Assessment of painThis study operationalized body pain as primary outcome measures. Pain characteristics were assessed using standardized self-report questions: “Are you often troubled with any pains? On what part of your body do you feel pain? Please list all body areas where you are currently experiencing pain.” Based on anatomical distribution, 15 pain sites were categorized into four primary regions [24]: (1) upper limb (shoulder, arm, wrist, and fingers), (2) lower limb (leg, knees, ankle, and toes), (3) trunk (chest, stomach, back, waist, and buttocks), and (4) head and neck. Multisite pain was defined as concurrent pain occurring in two or more distinct anatomical regions [25].
CovariatesBased on prior knowledge [5, 26, 27], the following covariates were considered: sociodemographic characteristics included age, sex, residence (rural, urban), marital status (married, others), and educational status (illiteracy, primary school and below, and middle school and above; lifestyle habits included smoking status (never smokers, ever smokers) and drinking status (never drinkers, ever drinkers); chronic disease included hypertension, dyslipidemia, diabetes, cancer, chronic lung diseases, liver disease, heart attack, stroke, kidney disease, stomachache, psychiatric disease, memory-related disease, arthritis, and asthma.

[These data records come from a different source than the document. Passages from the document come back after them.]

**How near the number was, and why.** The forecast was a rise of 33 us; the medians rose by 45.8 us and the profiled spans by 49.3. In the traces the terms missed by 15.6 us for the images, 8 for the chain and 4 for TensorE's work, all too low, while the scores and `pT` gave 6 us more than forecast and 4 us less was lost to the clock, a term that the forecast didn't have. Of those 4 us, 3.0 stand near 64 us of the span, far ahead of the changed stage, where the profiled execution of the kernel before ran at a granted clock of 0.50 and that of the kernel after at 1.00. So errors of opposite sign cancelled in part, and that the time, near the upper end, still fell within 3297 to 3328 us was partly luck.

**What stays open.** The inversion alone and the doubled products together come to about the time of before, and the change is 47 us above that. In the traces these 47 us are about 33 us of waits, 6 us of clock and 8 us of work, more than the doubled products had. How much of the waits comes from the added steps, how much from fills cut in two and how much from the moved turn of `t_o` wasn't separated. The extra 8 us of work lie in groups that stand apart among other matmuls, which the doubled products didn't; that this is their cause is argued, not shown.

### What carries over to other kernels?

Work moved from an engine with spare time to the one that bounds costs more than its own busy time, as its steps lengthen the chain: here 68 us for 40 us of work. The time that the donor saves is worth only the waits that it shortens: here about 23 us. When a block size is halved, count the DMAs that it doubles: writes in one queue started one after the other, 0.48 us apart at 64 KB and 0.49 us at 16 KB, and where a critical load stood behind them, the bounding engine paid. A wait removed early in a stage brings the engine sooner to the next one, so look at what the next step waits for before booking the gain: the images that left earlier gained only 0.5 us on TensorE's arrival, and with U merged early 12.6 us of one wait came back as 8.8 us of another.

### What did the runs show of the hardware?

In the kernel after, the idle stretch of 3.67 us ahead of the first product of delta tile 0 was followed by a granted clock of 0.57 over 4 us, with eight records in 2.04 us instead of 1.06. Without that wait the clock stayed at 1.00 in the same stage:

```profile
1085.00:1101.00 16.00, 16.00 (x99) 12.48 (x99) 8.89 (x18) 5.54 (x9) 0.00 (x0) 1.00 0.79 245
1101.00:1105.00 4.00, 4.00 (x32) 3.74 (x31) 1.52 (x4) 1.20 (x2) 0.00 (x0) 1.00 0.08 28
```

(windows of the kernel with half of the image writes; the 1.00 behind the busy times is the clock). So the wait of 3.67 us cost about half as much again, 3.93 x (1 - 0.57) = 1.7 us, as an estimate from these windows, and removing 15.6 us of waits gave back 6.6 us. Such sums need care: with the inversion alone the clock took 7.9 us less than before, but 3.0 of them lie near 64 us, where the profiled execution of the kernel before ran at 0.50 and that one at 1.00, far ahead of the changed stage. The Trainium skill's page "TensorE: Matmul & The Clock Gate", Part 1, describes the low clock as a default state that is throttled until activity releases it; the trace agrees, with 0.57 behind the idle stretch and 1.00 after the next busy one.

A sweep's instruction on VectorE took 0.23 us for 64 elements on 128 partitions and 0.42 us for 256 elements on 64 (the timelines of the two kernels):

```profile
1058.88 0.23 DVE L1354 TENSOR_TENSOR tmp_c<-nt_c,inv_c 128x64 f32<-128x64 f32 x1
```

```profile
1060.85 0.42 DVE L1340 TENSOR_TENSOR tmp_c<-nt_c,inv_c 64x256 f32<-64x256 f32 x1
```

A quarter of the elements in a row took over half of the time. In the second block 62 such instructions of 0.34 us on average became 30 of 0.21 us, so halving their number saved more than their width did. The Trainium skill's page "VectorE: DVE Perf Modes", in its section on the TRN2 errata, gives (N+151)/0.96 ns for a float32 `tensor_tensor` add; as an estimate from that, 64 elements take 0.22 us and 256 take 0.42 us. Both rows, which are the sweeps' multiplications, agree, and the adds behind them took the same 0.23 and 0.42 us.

Chronic conditions were ascertained through self-reported physician-diagnosed information, assessed by the question: “Have you been diagnosed with any of the following conditions by a physician?“.

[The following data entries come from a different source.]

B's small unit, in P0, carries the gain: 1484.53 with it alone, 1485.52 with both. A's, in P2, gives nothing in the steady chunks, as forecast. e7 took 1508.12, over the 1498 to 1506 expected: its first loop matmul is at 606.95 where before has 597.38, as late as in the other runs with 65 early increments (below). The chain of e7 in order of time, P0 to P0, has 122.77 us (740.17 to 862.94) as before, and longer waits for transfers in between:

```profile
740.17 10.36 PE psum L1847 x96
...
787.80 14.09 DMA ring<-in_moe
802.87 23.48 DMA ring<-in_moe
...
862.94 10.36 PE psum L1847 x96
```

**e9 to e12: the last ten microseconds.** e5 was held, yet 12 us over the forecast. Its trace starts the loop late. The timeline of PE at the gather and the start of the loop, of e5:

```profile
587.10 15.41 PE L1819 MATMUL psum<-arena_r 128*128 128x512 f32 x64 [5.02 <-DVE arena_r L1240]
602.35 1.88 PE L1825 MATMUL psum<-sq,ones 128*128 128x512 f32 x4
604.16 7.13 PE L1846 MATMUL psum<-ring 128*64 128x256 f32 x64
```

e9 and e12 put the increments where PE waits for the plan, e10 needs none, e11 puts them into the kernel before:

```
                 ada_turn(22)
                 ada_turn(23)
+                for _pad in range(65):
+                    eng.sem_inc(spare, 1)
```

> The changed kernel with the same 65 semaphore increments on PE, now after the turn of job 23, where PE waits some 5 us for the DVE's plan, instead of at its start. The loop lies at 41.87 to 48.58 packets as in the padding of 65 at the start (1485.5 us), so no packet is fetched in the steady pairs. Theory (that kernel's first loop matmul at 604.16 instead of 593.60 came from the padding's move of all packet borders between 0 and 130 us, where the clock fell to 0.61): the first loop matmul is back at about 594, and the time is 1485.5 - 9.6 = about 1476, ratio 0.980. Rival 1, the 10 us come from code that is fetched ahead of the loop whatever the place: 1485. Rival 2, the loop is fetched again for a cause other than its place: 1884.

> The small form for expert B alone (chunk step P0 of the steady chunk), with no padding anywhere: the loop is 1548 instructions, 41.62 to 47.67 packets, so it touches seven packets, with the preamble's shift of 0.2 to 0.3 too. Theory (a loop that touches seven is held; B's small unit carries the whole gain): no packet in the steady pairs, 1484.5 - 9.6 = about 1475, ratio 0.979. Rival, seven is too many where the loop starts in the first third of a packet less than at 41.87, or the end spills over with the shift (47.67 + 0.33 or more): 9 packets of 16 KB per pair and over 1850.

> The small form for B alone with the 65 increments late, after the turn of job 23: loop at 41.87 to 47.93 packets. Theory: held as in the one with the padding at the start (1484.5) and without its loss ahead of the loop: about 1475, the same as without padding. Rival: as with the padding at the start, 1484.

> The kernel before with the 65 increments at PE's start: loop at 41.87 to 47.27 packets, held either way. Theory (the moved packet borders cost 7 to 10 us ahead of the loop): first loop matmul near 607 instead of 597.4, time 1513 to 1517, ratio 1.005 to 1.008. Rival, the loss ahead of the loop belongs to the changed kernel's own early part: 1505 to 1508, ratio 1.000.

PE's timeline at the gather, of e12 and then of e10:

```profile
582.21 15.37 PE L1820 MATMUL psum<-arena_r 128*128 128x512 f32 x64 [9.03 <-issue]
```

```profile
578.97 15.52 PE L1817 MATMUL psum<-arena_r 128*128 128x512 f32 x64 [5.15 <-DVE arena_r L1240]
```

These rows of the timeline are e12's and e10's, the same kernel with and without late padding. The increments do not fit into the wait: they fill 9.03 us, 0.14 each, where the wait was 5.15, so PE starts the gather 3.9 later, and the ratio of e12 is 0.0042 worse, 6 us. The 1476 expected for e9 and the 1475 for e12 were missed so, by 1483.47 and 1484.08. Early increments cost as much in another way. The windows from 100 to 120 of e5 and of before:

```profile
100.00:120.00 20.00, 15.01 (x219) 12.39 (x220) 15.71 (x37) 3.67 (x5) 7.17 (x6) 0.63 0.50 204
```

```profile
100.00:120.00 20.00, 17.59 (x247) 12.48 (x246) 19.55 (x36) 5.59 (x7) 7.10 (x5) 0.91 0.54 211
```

Statistical analysesData were described as mean ± standard deviation or frequency and percentage. Baseline participant characteristics were compared across groups defined by living environment quality, employing Chi-square tests for categorical data and one-way ANOVA for normally distributed continuous data as appropriate. Missing covariates (Table S2) were addressed through multiple imputations via chained equations [28], generating 50 imputed datasets. The most plausible dataset was selected for the final analysis. In cross-sectional analyses, logistic regression models were employed to estimate associations between living environment quality and pain, with results expressed as odds ratios (ORs) and 95% confidence intervals (CIs). While for longitudinal analyses, Cox proportional hazards models with follow-up time as the timescale were constructed, reporting hazard ratios (HRs) and 95% CIs. Follow-up time was measured as the interval between the first interview and either the pain event recording or the most recent interview. The proportional hazards assumption was assessed using Schoenfeld residuals. For covariates violating this assumption, stratification approach was implemented to address non-proportionality. Four models were constructed: Model 1 was an unadjusted model; Model 2 was adjusted for age, sex, residence, marital status, and education status; Model 3 was further adjusted for smoking and drinking status; and Model 4 was additionally adjusted for chronic disease conditions.

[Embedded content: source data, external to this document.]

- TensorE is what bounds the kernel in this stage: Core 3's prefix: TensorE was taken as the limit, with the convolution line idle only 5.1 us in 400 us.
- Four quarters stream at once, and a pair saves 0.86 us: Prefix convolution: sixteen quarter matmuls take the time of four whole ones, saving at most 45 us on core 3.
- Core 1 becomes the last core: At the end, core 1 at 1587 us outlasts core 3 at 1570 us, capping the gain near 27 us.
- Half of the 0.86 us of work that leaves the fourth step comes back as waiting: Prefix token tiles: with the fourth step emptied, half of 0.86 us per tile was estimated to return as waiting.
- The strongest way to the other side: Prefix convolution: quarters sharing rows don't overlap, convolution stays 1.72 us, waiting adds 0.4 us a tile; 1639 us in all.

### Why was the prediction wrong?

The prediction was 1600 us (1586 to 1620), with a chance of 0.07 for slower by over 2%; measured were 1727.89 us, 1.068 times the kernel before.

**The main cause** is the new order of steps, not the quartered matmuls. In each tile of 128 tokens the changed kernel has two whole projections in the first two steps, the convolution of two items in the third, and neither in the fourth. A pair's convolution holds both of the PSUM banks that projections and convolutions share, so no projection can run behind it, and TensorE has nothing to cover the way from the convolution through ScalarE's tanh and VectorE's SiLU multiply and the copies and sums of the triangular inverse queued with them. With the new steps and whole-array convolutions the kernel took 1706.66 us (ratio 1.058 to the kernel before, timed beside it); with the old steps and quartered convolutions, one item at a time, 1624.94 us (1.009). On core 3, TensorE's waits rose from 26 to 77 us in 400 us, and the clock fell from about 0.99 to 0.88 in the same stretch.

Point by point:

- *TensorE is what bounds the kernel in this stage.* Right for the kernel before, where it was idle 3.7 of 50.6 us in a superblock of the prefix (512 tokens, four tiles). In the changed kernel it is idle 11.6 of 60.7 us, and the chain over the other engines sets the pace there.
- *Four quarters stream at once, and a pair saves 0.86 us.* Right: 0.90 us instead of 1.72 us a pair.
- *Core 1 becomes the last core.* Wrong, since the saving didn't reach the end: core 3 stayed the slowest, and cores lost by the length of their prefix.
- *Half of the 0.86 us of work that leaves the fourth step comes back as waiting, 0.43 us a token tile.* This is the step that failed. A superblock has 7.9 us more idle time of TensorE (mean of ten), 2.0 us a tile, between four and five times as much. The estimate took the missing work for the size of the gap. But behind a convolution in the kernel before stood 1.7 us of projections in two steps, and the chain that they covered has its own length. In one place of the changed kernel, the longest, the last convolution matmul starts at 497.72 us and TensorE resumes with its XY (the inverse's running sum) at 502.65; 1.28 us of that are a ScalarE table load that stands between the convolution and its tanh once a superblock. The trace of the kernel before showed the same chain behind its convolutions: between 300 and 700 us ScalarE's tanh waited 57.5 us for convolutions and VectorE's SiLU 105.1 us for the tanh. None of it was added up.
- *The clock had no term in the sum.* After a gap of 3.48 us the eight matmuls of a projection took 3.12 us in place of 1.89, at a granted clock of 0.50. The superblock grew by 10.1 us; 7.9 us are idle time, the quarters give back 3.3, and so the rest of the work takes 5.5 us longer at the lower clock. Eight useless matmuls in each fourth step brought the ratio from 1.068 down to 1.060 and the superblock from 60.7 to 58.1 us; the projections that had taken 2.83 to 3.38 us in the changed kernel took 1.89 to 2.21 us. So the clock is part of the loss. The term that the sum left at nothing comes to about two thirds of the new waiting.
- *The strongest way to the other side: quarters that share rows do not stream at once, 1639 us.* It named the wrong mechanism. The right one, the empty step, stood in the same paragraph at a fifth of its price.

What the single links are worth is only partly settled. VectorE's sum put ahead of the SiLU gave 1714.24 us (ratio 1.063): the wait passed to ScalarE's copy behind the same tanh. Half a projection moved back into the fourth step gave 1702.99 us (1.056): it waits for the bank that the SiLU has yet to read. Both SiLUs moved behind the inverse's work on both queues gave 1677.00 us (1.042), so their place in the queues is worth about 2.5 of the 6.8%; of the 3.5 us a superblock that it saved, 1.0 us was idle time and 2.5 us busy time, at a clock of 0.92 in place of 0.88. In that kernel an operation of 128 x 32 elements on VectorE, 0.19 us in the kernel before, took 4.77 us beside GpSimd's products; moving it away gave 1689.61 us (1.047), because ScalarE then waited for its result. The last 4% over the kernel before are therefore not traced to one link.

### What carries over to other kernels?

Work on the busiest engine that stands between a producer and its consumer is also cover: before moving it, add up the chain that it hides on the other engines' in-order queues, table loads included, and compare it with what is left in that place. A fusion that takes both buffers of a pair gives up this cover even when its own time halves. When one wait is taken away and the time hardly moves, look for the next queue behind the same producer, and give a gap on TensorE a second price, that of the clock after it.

Kaplan-Meier curves were utilized to estimate cumulative incidence of pain stratified by living environment quality, between-group differences assessed via log-rank tests. Subgroup and interaction analyses were conducted to explore potential effect modifications by sociodemographic characteristics. To evaluate the robustness of findings, three sensitivity analyses were performed: First, analyses were repeated using complete-case datasets to mitigate potential bias from missing variables; Second, new-onset pain cases identified during the first follow-up wave were excluded to minimize confounding effects on causal associations; Third, neighborhood- and city-level measurements may violate the model’s independence assumption. We evaluated potential clustering effects at these levels by computing intraclass correlation coefficients (ICC).
All statistical analyses were conducted using SPSS version 25.0 and Stata version 17.0. A two-sided P-value < 0.05 was considered statistically significant throughout the study.